Kathiriya, who has an LLB degree, says he scored 80 per cent in his Class 12 boards, but could not gain admission to a bachelor’s programme in either computer applicati­ons or business administration because “students from communities with reservation made it with less marks”. “So I studied B.Com,” he says.

But, many discard this view that the agi­tation is for ­e­ducation and government jobs alone as too simplistic to­ ­explain the Patidar youth’s angst.

“Patidars want to be a dominant caste,”  says Bhavna Patel, a former government employee and former functionary of the Rashtriya Swayamsevika Sangh (women’s wing of the RSS). “The lack of education they cite is mostly because of a conscious choice to drop out of school and pursue business or agriculture.” A Marathi Brahmin married to a Gujarati Koli (OBC), she recommends inter-caste marriages to end caste differences.

“When Patidars go to register land, they realise that members of communities lower than them in the caste system are sitting across the desk,” says Bhavna Patel. “But the Patidars’ demand for reservation is a faux demand and is aimed at removing reservation because direct anti-­reservation agitations have never helped. But they cannot be accommodated in the current OBC list because they are neither educationally backward nor socially backward.”
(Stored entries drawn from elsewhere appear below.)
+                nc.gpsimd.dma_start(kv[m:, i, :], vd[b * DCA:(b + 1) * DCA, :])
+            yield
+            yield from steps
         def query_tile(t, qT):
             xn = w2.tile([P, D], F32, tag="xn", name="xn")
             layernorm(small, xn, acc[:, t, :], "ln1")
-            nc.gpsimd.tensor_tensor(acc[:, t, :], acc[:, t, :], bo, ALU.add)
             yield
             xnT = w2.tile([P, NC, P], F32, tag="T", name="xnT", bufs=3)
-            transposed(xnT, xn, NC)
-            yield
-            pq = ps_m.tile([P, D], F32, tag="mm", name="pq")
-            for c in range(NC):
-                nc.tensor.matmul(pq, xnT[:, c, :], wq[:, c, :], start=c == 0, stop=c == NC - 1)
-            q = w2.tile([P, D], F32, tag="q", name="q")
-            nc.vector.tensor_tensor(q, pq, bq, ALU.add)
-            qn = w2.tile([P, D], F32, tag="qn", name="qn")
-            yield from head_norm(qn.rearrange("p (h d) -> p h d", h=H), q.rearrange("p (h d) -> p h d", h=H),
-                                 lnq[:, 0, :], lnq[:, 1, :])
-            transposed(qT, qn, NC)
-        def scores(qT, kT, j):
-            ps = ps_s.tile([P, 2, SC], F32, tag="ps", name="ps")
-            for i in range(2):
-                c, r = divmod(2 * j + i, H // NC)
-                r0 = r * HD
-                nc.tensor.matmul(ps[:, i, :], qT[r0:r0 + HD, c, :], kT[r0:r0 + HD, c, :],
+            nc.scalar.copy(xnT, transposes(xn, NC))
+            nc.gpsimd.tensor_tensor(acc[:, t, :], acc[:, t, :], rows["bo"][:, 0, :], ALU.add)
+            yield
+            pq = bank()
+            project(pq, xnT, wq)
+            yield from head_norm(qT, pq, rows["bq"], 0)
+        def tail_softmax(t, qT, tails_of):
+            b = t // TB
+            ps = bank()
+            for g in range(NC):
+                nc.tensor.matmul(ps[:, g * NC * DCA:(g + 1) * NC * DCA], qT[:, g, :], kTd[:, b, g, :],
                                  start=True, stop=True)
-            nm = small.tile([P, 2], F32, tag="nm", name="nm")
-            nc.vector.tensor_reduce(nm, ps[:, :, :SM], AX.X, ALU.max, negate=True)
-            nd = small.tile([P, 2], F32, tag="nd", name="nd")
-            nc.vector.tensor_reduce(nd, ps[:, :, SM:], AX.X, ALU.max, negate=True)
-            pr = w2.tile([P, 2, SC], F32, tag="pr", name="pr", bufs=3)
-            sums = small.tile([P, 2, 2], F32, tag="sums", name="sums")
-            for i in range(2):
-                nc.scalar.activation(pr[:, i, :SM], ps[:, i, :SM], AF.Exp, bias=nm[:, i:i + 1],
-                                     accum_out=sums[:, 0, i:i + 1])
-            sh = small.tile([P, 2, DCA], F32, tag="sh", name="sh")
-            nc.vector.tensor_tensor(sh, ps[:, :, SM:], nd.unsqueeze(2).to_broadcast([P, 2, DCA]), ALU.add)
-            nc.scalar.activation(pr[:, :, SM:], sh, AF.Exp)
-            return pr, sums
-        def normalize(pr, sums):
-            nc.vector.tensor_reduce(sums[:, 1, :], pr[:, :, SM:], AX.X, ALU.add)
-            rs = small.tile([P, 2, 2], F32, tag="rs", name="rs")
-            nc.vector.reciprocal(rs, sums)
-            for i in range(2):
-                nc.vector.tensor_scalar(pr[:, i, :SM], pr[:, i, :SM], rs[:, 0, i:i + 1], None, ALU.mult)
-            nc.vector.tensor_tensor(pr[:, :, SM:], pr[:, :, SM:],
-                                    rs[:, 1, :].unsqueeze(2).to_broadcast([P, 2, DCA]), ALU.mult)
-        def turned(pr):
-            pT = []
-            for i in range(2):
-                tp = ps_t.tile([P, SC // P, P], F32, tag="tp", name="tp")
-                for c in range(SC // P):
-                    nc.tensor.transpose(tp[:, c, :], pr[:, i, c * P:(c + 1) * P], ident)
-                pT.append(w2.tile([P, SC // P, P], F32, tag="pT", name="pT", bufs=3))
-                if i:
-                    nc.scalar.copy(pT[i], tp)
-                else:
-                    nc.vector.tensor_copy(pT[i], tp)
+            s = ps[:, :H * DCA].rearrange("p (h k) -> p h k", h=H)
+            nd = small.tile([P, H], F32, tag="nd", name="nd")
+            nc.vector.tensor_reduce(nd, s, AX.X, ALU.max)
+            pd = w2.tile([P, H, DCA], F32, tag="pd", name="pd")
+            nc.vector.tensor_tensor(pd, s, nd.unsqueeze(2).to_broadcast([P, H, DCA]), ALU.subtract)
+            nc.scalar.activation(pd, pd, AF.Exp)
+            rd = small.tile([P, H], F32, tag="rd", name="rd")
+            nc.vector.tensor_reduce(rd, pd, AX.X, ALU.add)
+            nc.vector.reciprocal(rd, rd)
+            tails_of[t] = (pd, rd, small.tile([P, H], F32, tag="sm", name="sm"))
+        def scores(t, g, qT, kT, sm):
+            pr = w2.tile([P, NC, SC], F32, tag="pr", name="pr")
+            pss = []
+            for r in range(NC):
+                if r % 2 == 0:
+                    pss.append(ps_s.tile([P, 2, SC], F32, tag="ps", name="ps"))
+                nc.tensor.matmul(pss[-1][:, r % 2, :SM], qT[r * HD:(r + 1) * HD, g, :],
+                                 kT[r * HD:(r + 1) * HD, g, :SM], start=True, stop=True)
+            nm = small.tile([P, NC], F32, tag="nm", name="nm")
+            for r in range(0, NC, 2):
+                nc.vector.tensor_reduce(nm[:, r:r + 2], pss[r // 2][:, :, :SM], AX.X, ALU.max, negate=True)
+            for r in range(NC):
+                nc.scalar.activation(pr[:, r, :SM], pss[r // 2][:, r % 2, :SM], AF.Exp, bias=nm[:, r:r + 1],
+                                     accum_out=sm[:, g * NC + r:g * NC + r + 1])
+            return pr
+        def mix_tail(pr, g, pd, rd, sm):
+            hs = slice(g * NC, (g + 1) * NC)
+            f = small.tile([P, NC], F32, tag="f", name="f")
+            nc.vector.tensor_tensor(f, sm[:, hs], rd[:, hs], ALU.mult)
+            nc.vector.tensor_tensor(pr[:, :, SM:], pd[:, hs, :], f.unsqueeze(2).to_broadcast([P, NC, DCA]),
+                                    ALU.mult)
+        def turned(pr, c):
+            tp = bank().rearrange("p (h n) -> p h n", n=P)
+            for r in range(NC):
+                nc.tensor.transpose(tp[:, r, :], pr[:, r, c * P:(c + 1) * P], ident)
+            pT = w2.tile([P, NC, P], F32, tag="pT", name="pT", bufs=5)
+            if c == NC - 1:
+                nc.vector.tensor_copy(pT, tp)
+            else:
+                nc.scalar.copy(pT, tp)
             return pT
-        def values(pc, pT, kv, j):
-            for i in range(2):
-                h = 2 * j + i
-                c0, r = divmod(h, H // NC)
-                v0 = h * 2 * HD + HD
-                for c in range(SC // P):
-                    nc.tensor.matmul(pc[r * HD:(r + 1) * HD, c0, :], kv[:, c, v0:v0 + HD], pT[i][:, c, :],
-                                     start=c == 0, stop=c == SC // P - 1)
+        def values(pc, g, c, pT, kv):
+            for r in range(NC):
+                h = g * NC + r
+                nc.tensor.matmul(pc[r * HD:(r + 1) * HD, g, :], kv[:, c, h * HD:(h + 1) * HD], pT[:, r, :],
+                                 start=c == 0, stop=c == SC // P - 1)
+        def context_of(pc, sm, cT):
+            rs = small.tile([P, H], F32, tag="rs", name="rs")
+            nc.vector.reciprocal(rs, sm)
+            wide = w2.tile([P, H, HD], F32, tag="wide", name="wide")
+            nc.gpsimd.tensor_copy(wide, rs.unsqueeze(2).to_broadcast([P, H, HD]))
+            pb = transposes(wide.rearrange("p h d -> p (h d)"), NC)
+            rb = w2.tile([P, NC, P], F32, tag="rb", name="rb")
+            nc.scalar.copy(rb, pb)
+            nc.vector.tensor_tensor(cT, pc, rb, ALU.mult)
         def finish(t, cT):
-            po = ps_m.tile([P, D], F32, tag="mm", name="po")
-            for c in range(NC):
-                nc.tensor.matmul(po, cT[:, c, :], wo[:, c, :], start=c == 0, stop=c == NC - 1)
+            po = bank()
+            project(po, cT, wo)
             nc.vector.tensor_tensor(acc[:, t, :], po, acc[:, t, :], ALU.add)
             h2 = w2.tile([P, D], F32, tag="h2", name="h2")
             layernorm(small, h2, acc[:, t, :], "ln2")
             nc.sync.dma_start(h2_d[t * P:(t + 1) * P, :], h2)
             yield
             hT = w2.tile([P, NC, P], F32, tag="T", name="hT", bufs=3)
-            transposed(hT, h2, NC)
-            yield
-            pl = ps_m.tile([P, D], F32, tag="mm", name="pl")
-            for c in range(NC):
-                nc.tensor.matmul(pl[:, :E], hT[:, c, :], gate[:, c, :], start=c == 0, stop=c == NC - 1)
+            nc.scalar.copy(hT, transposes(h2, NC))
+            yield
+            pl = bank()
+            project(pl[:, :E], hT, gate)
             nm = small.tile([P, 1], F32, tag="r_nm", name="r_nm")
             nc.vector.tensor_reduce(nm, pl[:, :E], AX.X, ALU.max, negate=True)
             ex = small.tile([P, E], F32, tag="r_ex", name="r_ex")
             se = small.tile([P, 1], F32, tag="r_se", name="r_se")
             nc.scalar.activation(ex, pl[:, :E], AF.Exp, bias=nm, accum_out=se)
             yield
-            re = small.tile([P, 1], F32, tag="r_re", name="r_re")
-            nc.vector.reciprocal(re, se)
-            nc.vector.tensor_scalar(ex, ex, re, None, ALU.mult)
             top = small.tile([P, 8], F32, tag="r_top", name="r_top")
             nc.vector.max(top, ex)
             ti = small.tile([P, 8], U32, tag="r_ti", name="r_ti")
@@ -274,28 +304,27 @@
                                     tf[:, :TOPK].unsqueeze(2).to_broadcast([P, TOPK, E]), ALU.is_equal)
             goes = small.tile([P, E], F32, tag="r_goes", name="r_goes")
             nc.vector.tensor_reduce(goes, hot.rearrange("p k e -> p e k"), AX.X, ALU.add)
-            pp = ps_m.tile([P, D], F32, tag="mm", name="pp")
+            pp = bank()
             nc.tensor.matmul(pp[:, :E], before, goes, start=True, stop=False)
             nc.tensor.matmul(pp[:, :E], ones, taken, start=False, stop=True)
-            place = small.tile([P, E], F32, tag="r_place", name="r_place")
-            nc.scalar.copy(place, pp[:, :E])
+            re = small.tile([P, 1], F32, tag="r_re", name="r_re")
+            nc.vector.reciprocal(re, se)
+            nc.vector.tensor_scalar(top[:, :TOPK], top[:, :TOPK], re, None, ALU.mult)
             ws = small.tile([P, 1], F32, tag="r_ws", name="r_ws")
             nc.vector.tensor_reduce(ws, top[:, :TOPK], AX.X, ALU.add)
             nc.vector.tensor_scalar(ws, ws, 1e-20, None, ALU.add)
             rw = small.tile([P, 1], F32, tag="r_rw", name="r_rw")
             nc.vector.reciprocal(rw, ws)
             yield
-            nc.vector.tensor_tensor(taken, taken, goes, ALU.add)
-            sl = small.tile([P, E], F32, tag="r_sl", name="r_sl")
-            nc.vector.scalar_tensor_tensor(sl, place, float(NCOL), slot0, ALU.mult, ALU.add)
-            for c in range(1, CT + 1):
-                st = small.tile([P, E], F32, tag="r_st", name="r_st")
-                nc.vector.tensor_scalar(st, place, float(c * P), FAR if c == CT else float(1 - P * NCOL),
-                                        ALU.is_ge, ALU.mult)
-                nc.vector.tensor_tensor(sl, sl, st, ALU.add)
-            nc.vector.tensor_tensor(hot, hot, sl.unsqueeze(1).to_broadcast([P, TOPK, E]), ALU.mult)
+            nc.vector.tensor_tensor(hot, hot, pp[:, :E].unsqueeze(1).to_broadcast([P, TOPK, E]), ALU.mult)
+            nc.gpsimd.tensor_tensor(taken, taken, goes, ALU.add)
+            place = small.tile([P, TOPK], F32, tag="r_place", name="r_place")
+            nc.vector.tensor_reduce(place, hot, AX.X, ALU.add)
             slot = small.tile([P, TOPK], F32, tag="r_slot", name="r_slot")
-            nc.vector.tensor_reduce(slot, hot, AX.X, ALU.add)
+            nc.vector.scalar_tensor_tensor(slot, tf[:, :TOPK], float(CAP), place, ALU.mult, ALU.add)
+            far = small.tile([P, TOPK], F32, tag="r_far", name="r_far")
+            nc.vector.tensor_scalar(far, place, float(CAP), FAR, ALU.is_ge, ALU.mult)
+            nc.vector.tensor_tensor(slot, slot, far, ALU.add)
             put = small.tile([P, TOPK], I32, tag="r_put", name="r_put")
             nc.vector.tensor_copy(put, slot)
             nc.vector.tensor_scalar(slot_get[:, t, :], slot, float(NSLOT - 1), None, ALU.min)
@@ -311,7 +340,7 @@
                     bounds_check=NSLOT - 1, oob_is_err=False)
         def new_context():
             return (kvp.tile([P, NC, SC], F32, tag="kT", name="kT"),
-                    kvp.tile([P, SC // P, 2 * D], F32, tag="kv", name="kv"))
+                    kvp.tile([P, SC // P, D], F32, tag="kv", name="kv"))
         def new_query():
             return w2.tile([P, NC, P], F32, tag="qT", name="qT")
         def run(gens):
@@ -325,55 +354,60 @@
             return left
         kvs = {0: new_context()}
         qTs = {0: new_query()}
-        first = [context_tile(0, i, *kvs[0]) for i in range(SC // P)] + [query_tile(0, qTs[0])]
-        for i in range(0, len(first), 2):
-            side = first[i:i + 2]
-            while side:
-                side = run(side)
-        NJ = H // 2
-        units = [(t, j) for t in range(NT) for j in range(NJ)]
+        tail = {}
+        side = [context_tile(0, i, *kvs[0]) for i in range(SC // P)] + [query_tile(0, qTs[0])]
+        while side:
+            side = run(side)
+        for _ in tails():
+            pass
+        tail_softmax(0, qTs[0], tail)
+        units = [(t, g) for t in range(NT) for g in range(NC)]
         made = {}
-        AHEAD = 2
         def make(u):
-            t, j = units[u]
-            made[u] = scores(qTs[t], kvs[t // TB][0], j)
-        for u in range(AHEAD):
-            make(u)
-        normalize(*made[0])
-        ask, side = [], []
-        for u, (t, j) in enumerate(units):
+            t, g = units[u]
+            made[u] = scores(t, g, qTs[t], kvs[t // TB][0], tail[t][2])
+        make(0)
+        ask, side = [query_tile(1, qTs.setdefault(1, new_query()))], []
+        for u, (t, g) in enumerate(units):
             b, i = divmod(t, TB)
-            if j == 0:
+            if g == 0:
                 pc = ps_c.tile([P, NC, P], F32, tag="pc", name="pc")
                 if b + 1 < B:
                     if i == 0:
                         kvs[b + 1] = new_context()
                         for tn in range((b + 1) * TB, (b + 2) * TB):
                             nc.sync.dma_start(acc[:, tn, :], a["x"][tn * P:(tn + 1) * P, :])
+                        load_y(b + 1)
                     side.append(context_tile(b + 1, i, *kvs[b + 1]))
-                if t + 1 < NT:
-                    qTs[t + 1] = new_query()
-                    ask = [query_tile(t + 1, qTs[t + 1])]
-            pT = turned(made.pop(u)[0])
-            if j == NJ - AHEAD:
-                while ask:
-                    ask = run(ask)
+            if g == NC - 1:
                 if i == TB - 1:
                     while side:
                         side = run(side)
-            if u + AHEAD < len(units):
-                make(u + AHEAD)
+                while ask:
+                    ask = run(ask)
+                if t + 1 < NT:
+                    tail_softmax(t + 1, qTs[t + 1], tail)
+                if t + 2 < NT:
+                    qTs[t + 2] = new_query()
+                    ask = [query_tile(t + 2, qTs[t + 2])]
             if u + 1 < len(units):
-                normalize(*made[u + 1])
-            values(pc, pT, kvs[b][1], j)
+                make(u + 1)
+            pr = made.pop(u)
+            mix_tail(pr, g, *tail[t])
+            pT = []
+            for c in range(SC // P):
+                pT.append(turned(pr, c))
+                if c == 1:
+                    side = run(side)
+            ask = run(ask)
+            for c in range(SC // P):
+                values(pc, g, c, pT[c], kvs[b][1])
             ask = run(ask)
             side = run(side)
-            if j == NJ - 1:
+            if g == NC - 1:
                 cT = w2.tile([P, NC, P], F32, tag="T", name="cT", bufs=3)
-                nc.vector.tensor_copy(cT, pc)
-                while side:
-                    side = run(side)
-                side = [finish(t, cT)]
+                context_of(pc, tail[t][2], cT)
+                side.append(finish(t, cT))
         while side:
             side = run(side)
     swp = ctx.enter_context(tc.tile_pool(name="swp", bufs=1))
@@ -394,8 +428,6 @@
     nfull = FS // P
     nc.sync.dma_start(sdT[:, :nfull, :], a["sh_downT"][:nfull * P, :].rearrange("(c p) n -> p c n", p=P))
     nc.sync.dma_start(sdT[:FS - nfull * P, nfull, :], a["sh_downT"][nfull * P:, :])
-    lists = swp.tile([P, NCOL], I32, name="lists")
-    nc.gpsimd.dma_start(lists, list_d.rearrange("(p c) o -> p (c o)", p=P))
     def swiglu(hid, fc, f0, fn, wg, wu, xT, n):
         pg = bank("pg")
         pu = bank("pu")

To enter the list, they need political backing. And, having in a sense failed to leverage the patronage of both the BJP and the Congress in this respect, it’s taking on an autonomous spirit.

Realising that losing Patidar support could weaken their electoral prospects, the BJP had tried to salvage the relationship.  While Anandiben Patel was the chief minister, the government passed an ordinance introducing a fresh 10 per cent reservation under a newly declared Eco­nomically Backward Class (EBC) category. Though the Gujarat High Court struck it down as unconstitutional, the Supreme Court restored it temporarily until it could decide on the issue.
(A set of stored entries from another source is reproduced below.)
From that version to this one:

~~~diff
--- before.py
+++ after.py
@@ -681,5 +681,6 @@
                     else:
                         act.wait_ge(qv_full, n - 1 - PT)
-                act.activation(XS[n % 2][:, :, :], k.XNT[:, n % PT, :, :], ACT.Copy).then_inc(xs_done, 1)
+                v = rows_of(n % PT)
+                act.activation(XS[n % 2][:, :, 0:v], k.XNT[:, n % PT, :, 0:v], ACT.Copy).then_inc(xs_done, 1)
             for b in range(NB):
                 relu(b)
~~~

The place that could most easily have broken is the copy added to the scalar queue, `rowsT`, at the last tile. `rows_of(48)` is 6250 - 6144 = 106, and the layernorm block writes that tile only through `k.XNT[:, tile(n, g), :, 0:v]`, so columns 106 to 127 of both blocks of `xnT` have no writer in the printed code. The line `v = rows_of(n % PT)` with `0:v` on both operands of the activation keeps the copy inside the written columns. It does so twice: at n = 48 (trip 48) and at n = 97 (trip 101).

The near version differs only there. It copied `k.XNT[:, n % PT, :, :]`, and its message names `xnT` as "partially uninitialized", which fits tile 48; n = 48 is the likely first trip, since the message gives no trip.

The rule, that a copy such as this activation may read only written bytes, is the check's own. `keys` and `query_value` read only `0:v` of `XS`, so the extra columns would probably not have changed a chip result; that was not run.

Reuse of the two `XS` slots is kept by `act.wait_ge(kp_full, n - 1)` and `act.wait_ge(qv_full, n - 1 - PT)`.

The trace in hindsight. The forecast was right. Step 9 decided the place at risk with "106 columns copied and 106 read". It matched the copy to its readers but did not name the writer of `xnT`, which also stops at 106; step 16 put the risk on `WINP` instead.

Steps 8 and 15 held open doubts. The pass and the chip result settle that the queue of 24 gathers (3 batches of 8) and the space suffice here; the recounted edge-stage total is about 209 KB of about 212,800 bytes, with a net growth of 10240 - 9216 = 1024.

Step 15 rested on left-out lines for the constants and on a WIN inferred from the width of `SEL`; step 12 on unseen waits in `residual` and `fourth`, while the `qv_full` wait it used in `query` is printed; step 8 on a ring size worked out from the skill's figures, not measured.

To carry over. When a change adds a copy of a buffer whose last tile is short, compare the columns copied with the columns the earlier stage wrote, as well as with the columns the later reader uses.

But Patidars rejected the quota, calling it “lollipop politics”. They wanted reservation within the 27 per cent under the OBC category instead of being apportioned a pie from the general category share. Patidars didn’t bite the bait bec­ause they were sure this additional quota wouldn’t stand judicial scrutiny.

This gap between reality and aspiration is what gave the Aam Admi Party (AAP), born and brought up in Delhi, elbow room in Gujarat. Hardik recently issued statements supporting Delhi chief minister Arvind Kejriwal. It is this new-found love that let AAP hold its rally recently in Yogi Chowk, which is at the centre of the Patidar community-­populated Varachcha in Surat. During the rally, Kejriwal’s speech centred around Patidars and their ­agitation, though the crowd also had circumspect Thakores and Kolis. At the ent­rance to the meeting ground, Hardik leered down at the spectators from a poster put up since his release from prison a few months back, where he was held on ­sedition charges. Its legend reads: “Babbar (lion) is back”.